Summary:​ By analyzing iron status of 14 ADHR patients, we found that iron deficiency was an important trigger of ADHR. Correcting iron deficiency significantly improved patients’ symptoms. Meanwhile, patients’ serum phosphate showed positive correlations with iron metabolism parameters and hemoglobin-related parameters, suggesting the necessity of monitoring and correcting the iron status in ADHR.

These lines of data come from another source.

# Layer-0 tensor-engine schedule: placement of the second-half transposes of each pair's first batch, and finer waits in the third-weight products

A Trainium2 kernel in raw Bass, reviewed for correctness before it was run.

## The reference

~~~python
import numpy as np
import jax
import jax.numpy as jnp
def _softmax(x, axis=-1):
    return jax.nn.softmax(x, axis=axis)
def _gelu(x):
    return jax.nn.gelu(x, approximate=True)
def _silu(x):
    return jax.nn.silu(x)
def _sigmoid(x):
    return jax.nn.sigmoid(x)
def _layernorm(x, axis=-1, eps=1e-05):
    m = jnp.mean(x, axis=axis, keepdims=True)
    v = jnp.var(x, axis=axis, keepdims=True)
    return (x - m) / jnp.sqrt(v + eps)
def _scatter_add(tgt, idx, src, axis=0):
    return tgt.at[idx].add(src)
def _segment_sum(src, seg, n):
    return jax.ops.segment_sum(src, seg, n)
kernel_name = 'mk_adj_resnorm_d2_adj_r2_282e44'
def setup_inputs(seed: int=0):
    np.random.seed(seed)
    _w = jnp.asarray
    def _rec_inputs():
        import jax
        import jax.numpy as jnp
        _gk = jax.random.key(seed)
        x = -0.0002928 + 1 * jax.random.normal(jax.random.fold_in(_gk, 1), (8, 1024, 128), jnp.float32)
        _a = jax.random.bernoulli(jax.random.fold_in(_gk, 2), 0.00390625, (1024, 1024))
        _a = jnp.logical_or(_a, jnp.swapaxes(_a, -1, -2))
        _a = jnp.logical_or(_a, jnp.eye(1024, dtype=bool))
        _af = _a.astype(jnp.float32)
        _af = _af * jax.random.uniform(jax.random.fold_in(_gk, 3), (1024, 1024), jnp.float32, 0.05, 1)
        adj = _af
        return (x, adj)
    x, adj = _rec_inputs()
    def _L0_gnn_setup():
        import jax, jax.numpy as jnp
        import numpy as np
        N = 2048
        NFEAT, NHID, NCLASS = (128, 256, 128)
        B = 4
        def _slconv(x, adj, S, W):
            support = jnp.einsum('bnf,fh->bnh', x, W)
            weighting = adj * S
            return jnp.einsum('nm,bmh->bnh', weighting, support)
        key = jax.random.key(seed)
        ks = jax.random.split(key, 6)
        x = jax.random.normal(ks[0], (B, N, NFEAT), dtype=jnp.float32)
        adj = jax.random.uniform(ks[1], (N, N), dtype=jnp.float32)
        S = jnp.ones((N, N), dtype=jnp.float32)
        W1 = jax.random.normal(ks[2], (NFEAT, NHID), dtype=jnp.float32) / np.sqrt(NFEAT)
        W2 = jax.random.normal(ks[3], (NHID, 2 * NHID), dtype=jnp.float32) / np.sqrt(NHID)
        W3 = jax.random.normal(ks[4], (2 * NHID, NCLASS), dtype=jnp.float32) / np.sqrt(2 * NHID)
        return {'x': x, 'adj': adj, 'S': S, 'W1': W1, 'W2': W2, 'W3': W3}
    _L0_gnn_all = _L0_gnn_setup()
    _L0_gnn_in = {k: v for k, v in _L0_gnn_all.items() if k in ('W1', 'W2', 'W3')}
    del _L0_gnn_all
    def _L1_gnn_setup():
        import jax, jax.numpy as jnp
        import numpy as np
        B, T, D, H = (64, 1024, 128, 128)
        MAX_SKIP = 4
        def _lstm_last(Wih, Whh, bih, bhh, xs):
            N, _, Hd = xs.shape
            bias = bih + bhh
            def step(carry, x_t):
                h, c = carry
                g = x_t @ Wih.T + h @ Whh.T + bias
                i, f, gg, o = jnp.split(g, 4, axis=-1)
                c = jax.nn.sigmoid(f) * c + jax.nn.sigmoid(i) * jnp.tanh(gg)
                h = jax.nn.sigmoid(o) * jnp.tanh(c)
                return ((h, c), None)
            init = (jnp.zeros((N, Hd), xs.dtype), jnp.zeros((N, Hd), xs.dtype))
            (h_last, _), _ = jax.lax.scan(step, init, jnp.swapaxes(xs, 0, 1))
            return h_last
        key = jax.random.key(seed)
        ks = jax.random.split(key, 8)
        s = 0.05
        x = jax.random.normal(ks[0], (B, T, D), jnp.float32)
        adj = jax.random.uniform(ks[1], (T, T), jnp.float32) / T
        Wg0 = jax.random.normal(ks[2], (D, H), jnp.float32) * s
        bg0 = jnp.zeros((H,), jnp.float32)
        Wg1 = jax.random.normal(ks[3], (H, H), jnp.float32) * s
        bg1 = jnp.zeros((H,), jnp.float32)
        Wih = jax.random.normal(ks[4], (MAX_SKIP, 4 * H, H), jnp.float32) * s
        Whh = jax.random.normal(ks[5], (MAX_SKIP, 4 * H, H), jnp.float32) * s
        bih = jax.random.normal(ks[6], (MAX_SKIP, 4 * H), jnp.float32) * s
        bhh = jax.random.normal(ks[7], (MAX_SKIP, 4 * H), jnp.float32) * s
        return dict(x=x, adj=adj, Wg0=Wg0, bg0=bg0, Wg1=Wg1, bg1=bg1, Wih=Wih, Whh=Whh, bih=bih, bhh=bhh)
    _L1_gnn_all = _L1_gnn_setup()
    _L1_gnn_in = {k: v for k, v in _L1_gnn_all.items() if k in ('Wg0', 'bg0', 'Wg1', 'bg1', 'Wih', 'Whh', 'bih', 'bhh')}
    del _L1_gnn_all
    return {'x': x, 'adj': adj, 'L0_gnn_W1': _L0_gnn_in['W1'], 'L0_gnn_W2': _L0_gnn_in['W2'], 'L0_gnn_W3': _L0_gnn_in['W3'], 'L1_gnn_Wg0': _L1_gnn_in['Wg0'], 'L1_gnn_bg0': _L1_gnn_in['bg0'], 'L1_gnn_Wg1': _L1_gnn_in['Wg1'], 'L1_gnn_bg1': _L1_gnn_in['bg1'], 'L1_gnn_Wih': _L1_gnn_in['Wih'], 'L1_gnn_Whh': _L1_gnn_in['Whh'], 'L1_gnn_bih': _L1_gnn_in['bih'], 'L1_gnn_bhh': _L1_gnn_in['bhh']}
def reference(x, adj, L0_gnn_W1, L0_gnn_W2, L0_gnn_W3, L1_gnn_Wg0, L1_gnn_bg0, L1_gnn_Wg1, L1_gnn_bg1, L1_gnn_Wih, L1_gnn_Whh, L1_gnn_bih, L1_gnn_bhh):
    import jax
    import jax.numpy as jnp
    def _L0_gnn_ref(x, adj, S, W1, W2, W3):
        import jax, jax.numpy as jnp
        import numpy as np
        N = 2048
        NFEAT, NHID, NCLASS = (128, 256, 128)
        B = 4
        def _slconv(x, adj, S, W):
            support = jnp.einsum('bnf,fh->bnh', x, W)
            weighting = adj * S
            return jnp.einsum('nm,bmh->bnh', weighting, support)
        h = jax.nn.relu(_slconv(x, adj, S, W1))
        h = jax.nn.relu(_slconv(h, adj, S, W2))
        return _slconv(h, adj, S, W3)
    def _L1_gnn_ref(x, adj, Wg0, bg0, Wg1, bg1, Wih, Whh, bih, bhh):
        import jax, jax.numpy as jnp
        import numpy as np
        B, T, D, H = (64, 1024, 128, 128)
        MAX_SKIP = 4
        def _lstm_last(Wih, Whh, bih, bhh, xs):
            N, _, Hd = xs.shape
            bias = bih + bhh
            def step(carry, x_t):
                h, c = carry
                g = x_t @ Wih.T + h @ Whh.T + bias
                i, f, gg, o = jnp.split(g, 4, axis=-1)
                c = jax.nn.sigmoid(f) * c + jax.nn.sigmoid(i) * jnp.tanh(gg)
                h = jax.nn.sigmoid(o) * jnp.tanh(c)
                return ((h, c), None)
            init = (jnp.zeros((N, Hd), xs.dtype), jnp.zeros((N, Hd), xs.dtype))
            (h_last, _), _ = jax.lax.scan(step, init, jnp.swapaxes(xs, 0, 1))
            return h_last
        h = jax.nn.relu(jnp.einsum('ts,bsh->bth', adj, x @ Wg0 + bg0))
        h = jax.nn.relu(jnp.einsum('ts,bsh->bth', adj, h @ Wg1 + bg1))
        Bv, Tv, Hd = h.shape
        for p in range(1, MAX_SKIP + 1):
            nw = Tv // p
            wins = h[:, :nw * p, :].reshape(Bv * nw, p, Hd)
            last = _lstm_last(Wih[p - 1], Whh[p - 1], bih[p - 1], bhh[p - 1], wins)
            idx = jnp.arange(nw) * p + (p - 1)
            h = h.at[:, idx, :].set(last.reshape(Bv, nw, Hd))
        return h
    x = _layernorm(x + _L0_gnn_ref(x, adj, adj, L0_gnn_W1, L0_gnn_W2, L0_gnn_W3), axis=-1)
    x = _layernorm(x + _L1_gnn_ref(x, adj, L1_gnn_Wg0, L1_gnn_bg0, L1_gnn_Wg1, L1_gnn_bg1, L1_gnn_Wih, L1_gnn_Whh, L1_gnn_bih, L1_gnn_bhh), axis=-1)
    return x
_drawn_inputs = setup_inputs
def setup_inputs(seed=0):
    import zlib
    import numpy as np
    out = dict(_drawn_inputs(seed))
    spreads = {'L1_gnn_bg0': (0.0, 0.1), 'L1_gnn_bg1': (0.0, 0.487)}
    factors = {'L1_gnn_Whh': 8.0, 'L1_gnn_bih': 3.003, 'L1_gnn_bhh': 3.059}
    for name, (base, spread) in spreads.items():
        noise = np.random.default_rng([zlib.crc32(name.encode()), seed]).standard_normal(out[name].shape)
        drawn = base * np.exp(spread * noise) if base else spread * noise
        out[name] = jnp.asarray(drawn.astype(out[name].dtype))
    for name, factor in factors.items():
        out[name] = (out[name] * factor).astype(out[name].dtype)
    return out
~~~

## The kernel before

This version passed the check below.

Introduction:​ Autosomal dominant hypophosphatemic rickets (ADHR) is unique for its incomplete penetrance, variety of disease onsets, and waxing and waning phenotypes. Iron deficiency is a trigger of ADHR. This study aimed to clarify the role of iron deficiency in ADHR.

Methods:​ Data of clinical manifestations and laboratory examinations were collected from patients among eight kindreds with ADHR. Multiple regression and Pearson’s correlation tests were performed to test the relationships of serum phosphate levels and other laboratory variables during the patients’ follow-ups.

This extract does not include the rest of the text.